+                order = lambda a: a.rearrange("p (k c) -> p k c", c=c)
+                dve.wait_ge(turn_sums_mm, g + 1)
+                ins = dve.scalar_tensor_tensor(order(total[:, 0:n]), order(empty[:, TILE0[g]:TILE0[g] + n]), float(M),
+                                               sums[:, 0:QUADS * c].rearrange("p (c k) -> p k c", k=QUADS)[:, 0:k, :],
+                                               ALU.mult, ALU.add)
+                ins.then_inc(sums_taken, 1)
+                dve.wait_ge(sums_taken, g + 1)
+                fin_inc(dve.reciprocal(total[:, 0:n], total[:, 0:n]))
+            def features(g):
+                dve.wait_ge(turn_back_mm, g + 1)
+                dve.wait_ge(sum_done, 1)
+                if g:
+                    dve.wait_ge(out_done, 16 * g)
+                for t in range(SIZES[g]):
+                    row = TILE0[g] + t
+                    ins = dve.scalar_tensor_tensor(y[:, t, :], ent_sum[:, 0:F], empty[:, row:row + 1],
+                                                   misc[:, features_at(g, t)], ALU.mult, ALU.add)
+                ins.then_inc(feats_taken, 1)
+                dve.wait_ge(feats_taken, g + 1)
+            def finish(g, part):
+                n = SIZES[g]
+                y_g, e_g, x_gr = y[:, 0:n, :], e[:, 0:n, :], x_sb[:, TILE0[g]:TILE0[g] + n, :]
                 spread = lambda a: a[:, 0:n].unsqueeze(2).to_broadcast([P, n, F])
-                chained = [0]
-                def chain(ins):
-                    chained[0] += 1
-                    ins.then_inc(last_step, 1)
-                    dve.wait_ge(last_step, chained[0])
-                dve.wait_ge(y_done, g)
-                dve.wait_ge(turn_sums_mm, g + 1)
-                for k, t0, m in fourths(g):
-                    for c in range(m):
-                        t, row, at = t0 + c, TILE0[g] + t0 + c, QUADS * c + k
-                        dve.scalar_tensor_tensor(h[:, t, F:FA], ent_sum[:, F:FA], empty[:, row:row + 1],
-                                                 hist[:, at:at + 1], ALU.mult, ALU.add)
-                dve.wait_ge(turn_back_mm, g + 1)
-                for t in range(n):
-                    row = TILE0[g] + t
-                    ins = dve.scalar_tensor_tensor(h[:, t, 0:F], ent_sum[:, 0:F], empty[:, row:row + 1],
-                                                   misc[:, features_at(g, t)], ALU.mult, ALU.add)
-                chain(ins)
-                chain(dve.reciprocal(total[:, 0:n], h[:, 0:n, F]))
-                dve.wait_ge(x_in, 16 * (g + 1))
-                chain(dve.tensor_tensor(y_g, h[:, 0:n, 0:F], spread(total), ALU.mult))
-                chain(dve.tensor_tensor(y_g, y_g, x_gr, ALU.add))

# Task prompt
Reproduce each line of the records in which the string "rearrange" appears.

# Solution for this task
+                order = lambda a: a.rearrange("p (k c) -> p k c", c=c)
+                                               sums[:, 0:QUADS * c].rearrange("p (c k) -> p k c", k=QUADS)[:, 0:k, :],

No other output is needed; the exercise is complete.